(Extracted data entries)
- Opening Delimiter -

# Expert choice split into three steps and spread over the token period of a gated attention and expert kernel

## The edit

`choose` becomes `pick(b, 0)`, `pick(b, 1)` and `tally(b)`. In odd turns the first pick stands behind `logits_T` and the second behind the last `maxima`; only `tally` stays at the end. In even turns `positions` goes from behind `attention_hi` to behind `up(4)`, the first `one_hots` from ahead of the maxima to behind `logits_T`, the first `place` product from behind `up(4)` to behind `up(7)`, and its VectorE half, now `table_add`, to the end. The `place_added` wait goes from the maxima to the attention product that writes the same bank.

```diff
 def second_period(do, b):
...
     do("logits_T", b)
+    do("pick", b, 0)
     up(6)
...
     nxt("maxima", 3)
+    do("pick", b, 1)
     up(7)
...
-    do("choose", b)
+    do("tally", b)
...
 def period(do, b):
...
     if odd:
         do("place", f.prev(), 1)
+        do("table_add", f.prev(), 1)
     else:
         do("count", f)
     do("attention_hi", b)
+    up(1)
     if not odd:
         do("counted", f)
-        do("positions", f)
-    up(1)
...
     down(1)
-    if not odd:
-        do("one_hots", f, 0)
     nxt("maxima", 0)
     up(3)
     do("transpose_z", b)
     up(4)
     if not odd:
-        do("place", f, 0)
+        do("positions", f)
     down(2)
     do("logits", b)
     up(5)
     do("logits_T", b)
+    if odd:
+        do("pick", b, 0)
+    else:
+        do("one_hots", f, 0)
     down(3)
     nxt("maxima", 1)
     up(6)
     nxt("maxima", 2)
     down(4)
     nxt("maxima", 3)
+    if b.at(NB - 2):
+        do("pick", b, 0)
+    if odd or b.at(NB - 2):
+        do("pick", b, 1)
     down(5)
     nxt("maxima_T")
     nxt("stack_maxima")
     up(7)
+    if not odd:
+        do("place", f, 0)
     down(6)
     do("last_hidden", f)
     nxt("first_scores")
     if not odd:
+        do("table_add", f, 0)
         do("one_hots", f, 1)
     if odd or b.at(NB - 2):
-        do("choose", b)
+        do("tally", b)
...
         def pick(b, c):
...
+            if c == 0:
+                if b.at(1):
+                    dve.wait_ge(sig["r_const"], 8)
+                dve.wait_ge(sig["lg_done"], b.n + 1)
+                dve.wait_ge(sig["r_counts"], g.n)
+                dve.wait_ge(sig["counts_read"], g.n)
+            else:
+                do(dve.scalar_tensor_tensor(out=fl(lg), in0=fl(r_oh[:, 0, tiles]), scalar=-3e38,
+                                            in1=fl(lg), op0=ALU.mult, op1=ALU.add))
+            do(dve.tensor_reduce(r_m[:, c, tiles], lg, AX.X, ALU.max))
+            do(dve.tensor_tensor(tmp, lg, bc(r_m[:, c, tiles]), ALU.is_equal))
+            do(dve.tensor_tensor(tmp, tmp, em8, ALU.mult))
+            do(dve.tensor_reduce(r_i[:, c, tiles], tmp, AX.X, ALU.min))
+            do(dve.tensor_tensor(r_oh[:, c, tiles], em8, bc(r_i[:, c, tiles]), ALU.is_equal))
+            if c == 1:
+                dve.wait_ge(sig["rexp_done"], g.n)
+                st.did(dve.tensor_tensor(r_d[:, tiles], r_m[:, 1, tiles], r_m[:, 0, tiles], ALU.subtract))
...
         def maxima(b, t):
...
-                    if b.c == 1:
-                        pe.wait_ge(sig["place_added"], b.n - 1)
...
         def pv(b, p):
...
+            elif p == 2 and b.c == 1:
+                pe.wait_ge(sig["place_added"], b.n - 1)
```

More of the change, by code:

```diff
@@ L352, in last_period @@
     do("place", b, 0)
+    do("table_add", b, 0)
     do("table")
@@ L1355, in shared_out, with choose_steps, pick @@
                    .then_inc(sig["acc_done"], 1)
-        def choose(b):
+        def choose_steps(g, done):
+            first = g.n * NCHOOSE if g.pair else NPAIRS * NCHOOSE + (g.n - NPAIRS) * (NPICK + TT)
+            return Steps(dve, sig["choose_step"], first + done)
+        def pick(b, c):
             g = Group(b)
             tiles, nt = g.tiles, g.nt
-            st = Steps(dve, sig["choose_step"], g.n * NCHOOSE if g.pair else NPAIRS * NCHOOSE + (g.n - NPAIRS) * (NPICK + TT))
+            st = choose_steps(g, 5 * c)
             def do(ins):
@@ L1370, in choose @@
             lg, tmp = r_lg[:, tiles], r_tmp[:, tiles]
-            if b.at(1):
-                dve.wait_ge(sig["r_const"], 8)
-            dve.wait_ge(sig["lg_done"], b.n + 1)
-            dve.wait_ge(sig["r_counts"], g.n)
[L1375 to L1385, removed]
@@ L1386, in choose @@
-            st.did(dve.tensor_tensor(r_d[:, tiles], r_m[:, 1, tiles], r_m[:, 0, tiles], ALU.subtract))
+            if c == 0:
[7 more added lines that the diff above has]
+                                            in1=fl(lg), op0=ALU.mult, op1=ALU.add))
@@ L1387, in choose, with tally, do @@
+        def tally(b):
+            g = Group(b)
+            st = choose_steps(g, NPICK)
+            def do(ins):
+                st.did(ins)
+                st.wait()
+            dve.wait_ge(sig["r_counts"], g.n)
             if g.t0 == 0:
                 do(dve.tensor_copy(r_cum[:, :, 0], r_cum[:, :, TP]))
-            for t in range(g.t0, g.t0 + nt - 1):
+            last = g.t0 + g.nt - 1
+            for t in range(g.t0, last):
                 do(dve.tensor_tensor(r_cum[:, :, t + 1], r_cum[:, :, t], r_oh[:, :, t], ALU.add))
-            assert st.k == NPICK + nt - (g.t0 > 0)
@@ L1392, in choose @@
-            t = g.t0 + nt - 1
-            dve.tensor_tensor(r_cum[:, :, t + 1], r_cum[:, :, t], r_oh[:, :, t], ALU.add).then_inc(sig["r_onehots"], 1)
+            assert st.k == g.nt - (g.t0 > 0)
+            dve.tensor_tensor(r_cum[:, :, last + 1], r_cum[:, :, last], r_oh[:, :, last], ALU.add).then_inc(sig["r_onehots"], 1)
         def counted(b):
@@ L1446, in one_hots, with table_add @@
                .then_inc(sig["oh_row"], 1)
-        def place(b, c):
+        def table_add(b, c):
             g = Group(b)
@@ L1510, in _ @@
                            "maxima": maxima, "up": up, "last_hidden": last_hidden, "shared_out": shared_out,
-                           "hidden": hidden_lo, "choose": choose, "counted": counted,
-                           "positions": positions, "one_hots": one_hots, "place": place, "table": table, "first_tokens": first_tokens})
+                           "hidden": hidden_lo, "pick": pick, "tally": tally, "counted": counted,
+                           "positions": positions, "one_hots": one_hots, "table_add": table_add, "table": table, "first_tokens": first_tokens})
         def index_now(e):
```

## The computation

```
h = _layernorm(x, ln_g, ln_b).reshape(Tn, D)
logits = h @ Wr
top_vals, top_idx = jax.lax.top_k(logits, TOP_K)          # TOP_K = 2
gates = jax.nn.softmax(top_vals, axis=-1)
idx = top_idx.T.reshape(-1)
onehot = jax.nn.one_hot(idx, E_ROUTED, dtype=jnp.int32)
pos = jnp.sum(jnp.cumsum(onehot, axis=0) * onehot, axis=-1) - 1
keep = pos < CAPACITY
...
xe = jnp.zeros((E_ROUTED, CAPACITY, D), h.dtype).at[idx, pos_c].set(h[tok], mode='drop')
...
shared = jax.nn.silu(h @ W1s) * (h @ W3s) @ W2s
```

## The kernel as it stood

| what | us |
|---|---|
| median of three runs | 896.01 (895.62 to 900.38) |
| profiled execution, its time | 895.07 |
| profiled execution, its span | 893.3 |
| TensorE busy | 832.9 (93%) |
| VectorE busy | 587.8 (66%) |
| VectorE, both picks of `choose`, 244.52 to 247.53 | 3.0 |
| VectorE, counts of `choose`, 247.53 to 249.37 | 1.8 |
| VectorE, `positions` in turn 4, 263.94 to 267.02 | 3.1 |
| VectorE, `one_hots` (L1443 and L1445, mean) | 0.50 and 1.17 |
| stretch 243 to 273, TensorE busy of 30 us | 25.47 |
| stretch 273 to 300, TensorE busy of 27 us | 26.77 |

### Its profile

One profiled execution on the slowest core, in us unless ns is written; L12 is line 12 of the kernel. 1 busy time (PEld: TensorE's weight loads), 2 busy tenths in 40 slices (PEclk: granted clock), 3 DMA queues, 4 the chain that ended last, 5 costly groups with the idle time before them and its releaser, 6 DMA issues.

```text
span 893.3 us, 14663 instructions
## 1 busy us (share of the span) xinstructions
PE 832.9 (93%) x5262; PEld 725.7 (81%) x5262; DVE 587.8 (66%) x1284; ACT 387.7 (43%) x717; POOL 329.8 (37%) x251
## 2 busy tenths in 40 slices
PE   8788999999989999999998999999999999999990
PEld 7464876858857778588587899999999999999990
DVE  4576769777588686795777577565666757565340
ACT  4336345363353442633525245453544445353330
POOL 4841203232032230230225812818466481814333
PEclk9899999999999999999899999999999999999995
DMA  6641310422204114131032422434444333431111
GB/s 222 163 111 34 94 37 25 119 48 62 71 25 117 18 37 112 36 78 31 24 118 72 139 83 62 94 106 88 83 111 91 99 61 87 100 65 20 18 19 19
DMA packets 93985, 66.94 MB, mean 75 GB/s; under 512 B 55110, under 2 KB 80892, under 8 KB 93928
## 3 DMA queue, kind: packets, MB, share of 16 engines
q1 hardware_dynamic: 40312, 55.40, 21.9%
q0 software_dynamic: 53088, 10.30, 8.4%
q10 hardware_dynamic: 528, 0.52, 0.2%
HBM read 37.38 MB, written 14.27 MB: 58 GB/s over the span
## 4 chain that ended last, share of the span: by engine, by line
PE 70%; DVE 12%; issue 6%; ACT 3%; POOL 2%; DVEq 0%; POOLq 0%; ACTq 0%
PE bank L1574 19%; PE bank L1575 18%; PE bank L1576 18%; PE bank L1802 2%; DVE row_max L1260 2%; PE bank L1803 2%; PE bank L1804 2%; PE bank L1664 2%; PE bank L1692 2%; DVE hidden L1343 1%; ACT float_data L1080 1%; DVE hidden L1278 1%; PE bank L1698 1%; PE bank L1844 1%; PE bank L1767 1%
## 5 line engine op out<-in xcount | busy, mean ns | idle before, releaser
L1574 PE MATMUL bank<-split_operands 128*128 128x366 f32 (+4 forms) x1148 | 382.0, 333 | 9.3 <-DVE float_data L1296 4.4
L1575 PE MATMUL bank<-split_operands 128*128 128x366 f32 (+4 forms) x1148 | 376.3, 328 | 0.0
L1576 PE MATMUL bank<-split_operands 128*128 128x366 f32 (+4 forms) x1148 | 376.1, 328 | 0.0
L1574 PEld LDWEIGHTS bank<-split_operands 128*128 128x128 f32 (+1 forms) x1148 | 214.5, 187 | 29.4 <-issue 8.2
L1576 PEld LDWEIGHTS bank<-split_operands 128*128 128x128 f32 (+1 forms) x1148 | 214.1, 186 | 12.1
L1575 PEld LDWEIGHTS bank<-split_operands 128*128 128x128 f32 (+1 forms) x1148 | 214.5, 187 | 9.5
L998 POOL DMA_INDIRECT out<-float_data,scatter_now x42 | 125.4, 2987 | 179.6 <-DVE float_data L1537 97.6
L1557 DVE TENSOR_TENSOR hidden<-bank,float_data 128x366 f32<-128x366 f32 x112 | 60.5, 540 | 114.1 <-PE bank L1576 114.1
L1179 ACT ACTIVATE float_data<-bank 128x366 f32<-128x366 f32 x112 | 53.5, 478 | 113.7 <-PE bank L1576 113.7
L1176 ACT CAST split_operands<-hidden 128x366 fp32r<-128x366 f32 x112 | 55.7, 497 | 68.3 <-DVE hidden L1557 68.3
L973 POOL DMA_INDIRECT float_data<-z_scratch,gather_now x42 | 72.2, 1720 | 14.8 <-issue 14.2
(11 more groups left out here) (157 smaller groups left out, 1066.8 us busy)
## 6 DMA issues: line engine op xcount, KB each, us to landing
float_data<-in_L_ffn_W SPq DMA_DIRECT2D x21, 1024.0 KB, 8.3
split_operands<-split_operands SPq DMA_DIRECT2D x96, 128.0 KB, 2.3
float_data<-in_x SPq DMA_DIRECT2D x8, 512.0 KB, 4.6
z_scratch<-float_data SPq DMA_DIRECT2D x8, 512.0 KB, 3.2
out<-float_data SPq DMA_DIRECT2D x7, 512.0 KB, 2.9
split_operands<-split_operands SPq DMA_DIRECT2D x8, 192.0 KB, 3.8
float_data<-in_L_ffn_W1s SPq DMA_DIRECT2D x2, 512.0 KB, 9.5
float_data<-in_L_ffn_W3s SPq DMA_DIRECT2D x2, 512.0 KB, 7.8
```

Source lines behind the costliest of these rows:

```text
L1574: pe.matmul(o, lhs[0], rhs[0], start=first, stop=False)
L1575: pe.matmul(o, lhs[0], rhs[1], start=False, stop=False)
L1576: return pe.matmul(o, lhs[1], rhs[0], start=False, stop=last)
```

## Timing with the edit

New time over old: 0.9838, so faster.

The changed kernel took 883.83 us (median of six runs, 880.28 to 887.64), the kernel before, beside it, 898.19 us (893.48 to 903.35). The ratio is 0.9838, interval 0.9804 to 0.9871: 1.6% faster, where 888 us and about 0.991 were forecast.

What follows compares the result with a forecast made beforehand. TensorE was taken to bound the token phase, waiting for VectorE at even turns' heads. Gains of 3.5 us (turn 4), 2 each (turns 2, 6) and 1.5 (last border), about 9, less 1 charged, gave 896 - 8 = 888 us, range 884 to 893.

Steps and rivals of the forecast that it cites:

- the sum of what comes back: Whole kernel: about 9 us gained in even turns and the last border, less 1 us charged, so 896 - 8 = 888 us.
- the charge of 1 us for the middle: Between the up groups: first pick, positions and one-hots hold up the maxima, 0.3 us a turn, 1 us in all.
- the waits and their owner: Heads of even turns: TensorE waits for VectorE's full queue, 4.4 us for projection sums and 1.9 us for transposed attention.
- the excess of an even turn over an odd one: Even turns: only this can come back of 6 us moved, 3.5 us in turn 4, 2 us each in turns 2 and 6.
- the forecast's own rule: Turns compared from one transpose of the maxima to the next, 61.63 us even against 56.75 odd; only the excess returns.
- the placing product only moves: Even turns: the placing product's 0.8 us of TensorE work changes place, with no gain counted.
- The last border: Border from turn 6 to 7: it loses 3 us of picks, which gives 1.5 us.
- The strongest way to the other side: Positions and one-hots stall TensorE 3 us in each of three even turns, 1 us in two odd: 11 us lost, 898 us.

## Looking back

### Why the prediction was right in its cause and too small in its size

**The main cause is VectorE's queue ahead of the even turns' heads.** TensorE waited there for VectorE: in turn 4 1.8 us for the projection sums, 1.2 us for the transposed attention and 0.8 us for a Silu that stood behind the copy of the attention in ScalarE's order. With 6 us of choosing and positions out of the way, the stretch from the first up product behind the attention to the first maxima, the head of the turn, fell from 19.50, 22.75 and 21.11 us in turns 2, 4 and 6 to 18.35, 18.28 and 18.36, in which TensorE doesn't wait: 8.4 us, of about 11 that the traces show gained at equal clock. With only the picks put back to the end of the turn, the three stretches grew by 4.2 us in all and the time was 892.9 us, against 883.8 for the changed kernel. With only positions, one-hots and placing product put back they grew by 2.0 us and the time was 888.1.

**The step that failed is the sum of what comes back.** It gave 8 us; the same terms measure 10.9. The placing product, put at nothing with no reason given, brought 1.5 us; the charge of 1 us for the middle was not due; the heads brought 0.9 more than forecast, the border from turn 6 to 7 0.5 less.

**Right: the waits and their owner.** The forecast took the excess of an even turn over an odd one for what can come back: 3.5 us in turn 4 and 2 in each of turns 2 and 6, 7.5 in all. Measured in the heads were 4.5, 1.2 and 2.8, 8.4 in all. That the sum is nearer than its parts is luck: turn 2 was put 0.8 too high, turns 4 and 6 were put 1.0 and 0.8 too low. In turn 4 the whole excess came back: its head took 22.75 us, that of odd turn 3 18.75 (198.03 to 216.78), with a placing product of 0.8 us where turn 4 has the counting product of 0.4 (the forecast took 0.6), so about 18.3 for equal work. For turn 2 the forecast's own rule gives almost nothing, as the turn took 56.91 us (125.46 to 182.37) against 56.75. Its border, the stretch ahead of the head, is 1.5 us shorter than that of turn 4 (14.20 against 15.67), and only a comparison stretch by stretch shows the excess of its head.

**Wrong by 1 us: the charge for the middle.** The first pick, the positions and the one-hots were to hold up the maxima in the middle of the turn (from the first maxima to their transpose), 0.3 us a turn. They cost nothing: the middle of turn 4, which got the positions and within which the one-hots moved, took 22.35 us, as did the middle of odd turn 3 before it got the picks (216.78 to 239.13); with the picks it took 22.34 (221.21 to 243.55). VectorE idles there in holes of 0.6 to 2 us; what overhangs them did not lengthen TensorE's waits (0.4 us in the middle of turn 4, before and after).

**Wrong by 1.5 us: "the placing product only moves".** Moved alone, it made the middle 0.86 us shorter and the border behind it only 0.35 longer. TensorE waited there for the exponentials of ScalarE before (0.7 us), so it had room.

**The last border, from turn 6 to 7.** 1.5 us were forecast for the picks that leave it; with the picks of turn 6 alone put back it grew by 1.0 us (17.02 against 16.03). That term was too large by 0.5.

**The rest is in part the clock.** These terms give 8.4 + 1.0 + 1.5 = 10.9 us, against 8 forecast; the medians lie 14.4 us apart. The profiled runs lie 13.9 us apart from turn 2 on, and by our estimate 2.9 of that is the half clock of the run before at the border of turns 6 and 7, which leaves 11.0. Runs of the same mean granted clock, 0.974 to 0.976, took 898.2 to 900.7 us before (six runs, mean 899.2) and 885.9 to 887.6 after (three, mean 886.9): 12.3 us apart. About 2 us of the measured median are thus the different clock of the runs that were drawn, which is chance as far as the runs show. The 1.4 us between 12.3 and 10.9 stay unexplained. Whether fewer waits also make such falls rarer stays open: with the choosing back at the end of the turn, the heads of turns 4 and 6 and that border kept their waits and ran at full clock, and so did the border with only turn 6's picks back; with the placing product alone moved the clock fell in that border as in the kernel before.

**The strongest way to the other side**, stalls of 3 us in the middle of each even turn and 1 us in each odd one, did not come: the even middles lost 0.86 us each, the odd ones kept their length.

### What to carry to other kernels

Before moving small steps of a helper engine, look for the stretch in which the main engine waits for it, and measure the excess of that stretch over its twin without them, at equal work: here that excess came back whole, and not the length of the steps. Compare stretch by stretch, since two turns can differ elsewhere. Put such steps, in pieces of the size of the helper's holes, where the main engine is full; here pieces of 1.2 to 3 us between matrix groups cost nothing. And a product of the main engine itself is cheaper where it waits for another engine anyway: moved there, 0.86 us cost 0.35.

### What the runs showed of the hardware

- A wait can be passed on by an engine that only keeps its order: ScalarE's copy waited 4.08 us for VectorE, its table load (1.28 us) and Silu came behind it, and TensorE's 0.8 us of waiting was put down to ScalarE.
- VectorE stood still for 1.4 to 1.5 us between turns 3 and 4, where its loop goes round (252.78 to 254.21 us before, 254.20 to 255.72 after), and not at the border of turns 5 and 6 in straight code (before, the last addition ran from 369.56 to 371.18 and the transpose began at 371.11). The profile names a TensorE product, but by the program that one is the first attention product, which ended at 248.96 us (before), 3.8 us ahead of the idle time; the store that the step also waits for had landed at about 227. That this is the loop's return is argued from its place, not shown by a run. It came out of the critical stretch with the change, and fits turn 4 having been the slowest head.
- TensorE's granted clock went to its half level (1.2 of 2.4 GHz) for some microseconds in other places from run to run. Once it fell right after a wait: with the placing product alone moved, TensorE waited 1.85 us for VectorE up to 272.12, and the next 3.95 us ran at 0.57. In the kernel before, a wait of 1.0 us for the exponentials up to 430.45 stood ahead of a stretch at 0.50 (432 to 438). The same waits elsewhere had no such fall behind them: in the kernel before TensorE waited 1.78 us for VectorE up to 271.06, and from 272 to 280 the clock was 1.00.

- Closing Delimiter -

Task item:
Reproduce each line of the entries in which the word "POOL" is found.

Response to the exercise:
PE 832.9 (93%) x5262; PEld 725.7 (81%) x5262; DVE 587.8 (66%) x1284; ACT 387.7 (43%) x717; POOL 329.8 (37%) x251
POOL 4841203232032230230225812818466481814333
PE 70%; DVE 12%; issue 6%; ACT 3%; POOL 2%; DVEq 0%; POOLq 0%; ACTq 0%
L998 POOL DMA_INDIRECT out<-float_data,scatter_now x42 | 125.4, 2987 | 179.6 <-DVE float_data L1537 97.6
L973 POOL DMA_INDIRECT float_data<-z_scratch,gather_now x42 | 72.2, 1720 | 14.8 <-issue 14.2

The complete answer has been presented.